Records from a collection
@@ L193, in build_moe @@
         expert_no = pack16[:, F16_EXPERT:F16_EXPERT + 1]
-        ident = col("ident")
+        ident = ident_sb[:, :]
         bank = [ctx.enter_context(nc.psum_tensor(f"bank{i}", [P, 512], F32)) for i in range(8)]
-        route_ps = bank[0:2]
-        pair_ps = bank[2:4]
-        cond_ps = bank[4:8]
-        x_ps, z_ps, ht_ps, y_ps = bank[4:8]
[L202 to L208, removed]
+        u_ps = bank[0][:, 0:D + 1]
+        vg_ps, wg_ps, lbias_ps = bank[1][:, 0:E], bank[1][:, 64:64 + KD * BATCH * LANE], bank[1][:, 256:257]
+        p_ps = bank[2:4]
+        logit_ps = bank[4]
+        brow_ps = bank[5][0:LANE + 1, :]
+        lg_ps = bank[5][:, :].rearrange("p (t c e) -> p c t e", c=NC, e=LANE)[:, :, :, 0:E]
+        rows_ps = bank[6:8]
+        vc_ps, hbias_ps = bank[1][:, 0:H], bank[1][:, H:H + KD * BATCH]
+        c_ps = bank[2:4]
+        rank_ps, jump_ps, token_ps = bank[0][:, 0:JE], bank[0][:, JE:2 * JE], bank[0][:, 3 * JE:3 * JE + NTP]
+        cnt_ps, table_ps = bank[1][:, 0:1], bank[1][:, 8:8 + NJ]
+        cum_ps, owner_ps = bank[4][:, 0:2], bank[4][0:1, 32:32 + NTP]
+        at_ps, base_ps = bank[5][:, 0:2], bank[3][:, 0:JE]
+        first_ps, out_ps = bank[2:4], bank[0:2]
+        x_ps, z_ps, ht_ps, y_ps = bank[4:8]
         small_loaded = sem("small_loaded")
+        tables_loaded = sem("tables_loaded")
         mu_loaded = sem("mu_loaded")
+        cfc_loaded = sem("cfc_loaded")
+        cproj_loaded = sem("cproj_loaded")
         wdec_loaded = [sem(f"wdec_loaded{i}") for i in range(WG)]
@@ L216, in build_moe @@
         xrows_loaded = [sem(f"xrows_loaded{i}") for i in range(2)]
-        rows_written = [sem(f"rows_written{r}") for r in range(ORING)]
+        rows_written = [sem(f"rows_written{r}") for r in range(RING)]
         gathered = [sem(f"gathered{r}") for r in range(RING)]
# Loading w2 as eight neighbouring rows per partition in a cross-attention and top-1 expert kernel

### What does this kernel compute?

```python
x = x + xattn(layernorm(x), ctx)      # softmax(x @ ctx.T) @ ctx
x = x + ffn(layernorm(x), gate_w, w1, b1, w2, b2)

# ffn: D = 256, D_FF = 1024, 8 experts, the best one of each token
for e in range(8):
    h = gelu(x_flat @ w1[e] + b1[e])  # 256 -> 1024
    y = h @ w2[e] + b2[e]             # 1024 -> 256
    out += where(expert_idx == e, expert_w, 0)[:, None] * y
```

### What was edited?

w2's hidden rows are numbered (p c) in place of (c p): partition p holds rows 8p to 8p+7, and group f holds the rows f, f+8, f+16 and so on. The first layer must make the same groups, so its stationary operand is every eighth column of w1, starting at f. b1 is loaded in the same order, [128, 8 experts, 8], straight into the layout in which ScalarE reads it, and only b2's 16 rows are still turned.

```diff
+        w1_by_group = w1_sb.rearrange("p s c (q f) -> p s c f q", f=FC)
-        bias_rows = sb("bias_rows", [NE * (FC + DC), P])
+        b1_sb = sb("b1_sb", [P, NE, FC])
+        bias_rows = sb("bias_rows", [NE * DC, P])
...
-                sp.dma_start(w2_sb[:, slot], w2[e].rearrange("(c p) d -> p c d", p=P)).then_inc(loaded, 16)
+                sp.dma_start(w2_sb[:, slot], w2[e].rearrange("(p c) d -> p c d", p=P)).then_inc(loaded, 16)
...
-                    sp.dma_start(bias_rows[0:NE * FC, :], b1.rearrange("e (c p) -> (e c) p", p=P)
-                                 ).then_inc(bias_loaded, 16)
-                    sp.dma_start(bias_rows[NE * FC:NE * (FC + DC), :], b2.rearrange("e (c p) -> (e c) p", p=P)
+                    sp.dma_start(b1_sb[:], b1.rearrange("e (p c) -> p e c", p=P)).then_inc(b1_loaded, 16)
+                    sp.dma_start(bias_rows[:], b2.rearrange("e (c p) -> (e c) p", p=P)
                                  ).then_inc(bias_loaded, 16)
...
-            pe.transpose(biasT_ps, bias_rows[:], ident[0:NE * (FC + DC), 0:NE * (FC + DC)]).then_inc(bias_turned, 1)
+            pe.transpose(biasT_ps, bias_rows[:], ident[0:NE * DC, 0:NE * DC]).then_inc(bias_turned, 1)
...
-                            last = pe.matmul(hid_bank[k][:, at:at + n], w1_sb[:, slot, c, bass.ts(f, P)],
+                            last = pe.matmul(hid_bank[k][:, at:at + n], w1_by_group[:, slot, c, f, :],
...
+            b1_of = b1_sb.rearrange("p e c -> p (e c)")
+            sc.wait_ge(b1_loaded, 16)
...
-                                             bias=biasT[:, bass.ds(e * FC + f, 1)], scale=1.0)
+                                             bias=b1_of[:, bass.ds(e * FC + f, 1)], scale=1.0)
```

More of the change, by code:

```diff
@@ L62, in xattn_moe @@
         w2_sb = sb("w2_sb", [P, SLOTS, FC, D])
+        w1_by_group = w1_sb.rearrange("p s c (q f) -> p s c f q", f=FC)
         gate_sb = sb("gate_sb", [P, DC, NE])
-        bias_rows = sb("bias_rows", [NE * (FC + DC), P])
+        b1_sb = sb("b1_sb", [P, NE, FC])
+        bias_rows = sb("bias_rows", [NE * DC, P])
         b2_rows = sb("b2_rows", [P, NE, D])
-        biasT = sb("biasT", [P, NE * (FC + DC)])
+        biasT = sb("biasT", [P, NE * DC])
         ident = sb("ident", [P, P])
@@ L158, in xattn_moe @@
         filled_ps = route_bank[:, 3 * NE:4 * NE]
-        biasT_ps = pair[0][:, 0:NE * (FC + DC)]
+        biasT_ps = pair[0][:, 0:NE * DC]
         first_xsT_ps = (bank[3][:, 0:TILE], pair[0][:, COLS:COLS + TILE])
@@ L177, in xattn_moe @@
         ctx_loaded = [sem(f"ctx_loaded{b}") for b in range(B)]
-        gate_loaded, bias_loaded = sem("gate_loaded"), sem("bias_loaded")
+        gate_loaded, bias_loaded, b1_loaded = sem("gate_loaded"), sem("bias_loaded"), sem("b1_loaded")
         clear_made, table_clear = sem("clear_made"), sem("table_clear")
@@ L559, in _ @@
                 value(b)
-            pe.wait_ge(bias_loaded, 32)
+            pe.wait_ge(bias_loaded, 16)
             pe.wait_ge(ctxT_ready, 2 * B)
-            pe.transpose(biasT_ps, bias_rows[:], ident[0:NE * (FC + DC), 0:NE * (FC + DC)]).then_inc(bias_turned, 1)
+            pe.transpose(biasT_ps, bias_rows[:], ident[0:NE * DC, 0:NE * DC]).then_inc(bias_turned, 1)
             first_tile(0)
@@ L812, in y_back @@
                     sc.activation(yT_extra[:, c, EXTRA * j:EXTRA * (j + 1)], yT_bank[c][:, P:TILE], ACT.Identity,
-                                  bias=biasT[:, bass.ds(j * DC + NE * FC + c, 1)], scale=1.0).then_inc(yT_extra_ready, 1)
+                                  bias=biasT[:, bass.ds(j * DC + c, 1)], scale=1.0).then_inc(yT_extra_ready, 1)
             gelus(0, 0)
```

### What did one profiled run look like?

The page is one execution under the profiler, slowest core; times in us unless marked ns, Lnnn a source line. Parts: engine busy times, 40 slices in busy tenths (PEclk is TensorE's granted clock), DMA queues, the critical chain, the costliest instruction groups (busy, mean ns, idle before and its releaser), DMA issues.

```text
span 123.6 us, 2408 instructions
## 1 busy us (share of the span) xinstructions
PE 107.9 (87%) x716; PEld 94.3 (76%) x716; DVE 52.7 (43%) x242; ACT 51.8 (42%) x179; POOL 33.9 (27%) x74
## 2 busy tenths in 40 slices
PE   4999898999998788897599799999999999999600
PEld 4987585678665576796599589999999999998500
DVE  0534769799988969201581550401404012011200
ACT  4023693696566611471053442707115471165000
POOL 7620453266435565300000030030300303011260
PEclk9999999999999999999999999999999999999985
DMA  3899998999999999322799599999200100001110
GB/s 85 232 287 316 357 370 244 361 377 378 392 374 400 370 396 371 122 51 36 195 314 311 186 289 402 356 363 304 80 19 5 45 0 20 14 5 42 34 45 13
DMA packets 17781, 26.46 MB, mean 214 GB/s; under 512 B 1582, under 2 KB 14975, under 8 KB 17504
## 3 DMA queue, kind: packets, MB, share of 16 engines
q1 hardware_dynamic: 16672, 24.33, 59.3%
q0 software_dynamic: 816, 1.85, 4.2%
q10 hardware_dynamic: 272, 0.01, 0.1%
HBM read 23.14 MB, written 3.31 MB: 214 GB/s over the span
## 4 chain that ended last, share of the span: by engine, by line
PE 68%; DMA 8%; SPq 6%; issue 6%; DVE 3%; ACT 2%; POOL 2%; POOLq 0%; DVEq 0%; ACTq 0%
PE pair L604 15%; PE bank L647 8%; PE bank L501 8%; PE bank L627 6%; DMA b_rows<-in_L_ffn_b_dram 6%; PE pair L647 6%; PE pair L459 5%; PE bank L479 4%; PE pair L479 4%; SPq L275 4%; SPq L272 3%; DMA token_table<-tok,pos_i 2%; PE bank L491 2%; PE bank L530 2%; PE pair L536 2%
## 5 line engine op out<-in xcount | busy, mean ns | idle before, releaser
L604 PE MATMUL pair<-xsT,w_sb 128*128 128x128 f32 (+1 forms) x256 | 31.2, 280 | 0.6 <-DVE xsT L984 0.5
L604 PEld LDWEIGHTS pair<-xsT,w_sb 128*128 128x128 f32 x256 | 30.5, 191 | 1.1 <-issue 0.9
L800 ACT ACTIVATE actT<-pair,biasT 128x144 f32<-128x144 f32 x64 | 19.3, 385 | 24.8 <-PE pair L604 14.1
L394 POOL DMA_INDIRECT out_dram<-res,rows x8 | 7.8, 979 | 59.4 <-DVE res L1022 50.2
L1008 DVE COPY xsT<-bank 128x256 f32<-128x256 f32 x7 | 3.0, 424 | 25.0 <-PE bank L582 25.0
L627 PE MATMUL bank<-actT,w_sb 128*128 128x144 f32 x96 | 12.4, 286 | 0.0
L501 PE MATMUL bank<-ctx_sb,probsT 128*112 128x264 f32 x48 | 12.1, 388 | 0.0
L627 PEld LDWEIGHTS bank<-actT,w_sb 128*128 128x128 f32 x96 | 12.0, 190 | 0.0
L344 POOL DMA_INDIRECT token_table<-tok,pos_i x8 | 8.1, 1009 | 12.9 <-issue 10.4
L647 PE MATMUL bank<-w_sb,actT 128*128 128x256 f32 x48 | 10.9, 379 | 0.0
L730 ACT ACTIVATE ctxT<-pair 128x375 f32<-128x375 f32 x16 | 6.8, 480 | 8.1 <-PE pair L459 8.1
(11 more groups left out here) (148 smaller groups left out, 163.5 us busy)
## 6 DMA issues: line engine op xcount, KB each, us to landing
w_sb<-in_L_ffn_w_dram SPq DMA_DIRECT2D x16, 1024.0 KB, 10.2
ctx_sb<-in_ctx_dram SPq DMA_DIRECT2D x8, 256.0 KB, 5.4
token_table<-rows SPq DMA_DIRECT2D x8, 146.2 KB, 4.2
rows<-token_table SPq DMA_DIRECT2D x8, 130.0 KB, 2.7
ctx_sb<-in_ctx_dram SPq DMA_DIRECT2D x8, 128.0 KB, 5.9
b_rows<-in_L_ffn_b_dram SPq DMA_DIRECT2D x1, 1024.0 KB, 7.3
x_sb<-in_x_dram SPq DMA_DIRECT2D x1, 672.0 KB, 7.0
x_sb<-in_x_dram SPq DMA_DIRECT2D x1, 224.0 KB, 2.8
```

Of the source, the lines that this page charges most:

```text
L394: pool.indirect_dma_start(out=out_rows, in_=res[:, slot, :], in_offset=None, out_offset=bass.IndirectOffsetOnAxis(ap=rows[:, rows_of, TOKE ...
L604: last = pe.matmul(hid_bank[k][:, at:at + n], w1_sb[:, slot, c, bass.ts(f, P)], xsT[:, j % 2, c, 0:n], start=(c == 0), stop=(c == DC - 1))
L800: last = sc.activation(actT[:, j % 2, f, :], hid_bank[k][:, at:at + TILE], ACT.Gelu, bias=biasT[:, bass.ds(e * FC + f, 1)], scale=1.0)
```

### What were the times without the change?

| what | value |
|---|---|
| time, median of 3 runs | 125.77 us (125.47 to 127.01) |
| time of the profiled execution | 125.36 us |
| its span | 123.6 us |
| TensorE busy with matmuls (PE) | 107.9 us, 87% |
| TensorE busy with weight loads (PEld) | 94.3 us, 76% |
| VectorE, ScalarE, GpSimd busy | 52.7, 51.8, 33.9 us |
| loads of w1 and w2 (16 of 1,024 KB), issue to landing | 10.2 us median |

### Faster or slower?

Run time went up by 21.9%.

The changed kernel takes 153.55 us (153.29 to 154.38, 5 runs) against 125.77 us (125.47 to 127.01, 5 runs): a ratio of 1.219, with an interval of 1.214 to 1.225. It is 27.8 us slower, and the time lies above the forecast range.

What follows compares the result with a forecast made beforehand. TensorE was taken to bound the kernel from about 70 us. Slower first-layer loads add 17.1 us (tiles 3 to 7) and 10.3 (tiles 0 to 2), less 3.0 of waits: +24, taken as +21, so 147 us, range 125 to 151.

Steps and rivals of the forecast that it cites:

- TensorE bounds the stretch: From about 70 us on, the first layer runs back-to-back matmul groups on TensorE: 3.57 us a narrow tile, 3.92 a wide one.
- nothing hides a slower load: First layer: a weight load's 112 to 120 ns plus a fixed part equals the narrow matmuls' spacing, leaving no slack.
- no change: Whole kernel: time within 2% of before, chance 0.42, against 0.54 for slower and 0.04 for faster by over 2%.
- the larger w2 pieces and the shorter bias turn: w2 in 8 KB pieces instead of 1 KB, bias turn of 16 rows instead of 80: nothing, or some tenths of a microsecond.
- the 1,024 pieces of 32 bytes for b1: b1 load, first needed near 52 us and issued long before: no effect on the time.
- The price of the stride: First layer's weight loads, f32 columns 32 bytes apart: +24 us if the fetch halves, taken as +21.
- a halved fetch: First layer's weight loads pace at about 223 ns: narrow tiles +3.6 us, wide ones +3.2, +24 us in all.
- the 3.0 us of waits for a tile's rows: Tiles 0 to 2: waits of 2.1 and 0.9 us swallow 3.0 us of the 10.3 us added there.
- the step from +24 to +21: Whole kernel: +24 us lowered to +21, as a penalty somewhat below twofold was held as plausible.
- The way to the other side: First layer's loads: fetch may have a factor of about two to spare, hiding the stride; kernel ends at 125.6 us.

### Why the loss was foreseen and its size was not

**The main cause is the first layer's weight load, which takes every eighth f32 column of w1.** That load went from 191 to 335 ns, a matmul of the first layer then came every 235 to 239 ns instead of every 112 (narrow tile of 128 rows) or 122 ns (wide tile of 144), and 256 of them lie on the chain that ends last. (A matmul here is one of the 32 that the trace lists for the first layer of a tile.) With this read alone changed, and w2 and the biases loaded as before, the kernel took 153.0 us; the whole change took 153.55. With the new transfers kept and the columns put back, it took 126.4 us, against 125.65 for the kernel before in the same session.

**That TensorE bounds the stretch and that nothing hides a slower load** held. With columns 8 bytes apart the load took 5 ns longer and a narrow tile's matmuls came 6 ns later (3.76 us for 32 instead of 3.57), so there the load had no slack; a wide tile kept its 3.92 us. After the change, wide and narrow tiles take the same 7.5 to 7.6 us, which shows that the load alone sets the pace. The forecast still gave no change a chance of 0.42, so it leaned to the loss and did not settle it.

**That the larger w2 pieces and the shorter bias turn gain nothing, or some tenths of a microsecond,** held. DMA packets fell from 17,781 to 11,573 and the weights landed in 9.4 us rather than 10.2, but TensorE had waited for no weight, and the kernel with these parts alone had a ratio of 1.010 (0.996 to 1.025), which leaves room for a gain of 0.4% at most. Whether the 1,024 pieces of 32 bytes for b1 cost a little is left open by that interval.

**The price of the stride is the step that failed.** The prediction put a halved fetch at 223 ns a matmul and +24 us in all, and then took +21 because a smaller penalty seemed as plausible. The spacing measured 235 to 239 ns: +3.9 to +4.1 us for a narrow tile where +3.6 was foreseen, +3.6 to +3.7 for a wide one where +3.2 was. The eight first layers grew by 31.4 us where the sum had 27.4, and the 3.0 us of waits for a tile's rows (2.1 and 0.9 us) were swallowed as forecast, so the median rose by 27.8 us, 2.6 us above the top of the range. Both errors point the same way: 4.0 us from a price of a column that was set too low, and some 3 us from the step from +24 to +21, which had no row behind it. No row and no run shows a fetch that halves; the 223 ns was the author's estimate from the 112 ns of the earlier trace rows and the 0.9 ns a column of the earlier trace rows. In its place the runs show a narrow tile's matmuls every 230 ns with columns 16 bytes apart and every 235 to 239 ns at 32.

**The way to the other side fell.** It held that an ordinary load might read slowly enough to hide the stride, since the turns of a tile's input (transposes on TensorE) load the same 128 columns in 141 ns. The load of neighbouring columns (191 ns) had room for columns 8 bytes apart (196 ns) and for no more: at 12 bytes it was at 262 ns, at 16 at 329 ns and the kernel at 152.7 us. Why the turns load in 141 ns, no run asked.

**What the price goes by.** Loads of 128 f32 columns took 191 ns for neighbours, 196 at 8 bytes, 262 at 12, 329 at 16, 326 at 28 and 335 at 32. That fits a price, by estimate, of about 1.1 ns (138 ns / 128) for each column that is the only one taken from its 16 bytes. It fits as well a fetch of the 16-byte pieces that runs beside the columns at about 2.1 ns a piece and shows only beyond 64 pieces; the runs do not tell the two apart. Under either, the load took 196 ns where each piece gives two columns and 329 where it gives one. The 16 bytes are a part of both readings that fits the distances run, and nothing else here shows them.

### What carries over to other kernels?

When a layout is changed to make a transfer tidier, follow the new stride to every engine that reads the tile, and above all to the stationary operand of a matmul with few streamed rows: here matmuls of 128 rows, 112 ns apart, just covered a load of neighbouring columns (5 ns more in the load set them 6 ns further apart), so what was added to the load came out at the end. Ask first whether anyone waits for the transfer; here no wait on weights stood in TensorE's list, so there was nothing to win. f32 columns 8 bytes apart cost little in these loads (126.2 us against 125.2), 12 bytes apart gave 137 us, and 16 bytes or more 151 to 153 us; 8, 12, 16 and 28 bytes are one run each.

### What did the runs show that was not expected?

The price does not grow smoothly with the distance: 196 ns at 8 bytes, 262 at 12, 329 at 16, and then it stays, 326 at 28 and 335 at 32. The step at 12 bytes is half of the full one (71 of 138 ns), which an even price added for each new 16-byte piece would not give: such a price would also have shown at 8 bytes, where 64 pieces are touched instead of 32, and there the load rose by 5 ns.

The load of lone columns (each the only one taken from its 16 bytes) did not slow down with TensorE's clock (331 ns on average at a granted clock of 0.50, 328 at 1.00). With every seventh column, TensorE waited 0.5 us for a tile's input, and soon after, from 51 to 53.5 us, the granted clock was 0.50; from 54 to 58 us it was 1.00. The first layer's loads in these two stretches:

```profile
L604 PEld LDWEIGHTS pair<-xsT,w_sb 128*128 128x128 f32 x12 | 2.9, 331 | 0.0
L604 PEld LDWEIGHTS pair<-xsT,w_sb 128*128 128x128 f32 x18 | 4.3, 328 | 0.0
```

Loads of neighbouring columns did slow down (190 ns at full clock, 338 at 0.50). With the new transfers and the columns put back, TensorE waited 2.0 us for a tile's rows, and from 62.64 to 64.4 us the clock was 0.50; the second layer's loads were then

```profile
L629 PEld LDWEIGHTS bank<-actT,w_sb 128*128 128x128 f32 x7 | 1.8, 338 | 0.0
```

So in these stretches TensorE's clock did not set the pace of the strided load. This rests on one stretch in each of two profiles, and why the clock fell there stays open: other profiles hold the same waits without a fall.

*Action item*:
Once you have identified the lines above that contain "LANE", copy each of them.

*Written response*:
+        vg_ps, wg_ps, lbias_ps = bank[1][:, 0:E], bank[1][:, 64:64 + KD * BATCH * LANE], bank[1][:, 256:257]
+        brow_ps = bank[5][0:LANE + 1, :]
+        lg_ps = bank[5][:, :].rearrange("p (t c e) -> p c t e", c=NC, e=LANE)[:, :, :, 0:E]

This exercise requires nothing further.